The error message indicating "Couldn't bind to my-cluster-zookeeper-0.my-cluster-zookeeper-headless.kafka.svc" might suggest that a service discovery issue. This could be because the Zookeeper headless service is not properly set up, or the Kafka broker is trying to bind to a hostname that is not resolvable.

Resolution Steps to consider:

  • Ensure that your Zookeeper pods are running without issues.
  • Try checking the Zookeeper headless service with kubectl get svc -n kafka and ensuring it's correctly pointing to the Zookeeper pods.
  • Confirm that the Kafka broker configuration for Zookeeper (zookeeper.connect in server.properties) is correct.

Issue 2: CoreDNS Resolution Problem

The DNS resolution issue might be indicated by the CoreDNS pod's inability to connect to the Kubernetes API. This is often due to networking misconfiguration or resource constraints.

Resolution Steps:

  • Check the CoreDNS pod logs in detail for any clues: kubectl logs -n kube-system -l k8s-app=kube-dns.
  • Verify CoreDNS ConfigMap for any misconfiguration.
  • Make sure there's no network policy blocking traffic to the CoreDNS pods.
  • Ensure that your Docker Desktop and Kubernetes have sufficient resources allocated, as DNS issues can sometimes be a symptom of resource starvation.

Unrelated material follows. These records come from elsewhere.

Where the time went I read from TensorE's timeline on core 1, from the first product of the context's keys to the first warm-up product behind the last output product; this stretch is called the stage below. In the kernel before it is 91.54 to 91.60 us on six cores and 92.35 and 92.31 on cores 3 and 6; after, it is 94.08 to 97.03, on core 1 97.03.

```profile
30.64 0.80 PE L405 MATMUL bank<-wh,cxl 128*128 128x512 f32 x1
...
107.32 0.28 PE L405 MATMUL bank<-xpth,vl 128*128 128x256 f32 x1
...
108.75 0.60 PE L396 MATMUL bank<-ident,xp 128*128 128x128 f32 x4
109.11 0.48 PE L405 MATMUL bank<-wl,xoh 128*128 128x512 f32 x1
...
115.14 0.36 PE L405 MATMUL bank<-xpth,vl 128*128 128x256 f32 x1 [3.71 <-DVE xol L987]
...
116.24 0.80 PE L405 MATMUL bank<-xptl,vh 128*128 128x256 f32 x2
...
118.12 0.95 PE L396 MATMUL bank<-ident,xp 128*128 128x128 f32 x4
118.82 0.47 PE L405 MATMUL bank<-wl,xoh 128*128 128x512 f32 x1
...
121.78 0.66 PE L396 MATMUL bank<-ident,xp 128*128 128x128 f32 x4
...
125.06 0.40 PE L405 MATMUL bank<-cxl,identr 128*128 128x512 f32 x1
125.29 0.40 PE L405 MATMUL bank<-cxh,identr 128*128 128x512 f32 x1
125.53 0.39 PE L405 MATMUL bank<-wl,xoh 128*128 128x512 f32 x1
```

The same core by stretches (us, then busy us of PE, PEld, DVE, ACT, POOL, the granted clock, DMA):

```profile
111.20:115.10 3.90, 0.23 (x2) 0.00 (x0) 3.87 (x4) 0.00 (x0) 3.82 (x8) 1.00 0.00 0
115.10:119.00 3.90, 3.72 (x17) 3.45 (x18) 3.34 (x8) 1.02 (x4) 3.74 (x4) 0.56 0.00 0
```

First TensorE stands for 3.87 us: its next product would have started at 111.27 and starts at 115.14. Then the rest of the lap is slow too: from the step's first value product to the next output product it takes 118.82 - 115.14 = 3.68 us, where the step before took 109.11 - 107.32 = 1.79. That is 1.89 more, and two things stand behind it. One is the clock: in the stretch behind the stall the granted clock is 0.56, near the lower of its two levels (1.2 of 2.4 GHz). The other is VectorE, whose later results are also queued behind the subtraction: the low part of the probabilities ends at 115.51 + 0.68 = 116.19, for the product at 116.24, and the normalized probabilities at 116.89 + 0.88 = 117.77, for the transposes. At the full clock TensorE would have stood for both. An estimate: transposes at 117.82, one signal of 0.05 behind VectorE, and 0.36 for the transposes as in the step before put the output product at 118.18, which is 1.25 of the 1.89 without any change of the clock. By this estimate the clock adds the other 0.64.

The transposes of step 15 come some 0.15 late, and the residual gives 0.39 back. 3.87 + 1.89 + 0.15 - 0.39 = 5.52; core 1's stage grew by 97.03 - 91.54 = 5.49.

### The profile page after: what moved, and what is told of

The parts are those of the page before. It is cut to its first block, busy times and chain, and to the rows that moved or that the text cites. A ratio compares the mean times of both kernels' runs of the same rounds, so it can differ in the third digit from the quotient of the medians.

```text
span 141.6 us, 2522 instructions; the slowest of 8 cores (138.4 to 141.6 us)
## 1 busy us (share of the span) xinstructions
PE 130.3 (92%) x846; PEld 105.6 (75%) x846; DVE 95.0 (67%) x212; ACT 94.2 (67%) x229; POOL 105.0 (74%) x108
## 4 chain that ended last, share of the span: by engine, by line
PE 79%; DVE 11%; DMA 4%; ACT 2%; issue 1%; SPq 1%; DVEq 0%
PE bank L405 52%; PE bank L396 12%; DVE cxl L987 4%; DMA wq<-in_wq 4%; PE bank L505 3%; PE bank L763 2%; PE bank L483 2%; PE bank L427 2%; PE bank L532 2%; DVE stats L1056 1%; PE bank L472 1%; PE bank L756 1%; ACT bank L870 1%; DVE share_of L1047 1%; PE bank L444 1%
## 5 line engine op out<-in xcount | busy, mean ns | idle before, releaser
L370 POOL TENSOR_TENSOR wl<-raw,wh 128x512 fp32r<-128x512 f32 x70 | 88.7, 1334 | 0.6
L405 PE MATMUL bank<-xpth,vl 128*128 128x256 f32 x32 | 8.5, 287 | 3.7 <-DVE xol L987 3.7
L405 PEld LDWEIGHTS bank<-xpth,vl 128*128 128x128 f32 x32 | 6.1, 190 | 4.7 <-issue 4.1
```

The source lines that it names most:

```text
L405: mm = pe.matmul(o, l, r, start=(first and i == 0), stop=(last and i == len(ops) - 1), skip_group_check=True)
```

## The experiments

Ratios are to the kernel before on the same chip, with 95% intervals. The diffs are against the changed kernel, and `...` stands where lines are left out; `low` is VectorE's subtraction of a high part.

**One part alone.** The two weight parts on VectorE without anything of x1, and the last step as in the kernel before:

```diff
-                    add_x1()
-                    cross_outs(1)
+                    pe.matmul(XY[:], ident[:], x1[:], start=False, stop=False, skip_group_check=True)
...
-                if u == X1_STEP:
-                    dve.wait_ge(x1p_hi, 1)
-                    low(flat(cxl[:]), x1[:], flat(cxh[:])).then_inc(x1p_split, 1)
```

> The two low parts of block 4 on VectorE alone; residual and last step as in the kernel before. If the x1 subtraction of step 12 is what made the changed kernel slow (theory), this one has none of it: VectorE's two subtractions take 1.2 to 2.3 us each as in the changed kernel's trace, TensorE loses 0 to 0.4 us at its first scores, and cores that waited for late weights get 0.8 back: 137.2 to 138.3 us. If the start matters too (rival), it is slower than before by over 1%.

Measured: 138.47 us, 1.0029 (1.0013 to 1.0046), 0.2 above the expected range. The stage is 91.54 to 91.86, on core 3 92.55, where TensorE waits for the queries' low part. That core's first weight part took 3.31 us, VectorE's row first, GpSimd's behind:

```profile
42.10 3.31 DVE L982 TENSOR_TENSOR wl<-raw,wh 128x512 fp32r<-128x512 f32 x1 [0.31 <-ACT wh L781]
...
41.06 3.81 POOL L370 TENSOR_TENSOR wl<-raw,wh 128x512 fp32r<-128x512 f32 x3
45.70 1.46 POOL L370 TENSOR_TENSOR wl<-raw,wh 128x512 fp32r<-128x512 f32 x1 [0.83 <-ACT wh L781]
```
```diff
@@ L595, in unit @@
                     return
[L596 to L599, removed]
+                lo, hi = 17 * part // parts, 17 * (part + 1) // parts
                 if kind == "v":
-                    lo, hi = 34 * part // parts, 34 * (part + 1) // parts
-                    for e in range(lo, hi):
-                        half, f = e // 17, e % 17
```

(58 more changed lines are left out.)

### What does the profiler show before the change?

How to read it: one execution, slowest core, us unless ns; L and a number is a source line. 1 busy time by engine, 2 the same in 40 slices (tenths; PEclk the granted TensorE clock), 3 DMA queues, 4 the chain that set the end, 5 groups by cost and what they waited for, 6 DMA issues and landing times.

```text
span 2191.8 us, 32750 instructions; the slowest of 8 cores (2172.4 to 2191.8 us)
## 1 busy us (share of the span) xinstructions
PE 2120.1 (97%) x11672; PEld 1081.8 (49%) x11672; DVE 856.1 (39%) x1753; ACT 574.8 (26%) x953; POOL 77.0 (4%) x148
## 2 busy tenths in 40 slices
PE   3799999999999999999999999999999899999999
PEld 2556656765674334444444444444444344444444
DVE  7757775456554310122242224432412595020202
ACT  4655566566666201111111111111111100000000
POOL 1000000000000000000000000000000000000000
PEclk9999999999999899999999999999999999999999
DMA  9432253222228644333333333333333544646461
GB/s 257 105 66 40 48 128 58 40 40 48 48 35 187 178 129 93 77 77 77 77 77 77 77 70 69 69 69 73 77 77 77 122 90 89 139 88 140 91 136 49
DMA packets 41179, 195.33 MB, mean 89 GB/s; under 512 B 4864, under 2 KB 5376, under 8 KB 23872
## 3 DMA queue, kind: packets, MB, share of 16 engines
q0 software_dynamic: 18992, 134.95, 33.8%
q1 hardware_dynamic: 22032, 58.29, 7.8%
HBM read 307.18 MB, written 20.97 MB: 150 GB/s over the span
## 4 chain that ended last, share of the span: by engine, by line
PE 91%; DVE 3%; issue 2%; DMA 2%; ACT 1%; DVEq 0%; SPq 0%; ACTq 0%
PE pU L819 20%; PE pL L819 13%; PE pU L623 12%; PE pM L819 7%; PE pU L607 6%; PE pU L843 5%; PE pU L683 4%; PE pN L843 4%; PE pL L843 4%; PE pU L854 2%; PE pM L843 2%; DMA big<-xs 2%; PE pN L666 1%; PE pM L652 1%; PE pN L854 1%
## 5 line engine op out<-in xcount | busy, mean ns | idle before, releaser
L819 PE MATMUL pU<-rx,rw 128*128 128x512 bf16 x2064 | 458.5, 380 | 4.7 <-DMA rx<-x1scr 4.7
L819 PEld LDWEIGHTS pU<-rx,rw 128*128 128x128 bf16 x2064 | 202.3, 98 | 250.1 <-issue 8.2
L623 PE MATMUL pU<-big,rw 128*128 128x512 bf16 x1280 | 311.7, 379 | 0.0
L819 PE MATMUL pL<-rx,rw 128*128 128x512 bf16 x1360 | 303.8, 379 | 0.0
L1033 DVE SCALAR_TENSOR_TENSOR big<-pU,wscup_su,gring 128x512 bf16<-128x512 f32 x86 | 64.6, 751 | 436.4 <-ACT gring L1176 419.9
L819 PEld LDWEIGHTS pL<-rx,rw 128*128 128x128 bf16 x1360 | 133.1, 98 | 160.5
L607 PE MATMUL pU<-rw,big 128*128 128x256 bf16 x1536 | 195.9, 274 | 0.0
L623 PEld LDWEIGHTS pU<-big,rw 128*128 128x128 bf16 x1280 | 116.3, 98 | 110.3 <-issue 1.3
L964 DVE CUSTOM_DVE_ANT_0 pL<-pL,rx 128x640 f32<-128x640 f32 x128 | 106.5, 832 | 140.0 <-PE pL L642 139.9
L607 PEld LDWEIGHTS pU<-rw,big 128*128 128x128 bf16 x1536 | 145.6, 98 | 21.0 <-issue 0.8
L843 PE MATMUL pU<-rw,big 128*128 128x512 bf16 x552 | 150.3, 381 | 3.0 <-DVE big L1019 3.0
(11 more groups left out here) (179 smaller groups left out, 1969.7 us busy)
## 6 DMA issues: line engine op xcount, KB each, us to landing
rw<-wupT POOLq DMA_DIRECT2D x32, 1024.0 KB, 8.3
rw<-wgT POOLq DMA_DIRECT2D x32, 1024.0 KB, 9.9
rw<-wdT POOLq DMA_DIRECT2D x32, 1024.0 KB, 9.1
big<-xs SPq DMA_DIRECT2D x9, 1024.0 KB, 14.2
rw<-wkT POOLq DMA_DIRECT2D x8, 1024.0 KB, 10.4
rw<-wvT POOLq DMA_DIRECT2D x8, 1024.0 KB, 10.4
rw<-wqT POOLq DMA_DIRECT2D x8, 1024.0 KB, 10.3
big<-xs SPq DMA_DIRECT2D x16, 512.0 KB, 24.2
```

Additional Troubleshooting Steps:

  • Use kubectl describe pod <kafka-pod-name> -n kafka to get more detailed logs on why the Kafka pod can't start.
  • Examine the events in the Kafka namespace for any anomalies: kubectl get events -n kafka.
  • Look into any persistent storage issues if applicable, as Kafka requires a persistent volume to function correctly.

It's also worth noting that Docker Desktop's Kubernetes cluster is meant for development purposes and might behave differently than a production cluster. Ensure that you're using compatible versions of Strimzi and Kubernetes as provided by Docker Desktop.

If these steps don't resolve the issue, please provide additional logs and configuration details for further diagnosis.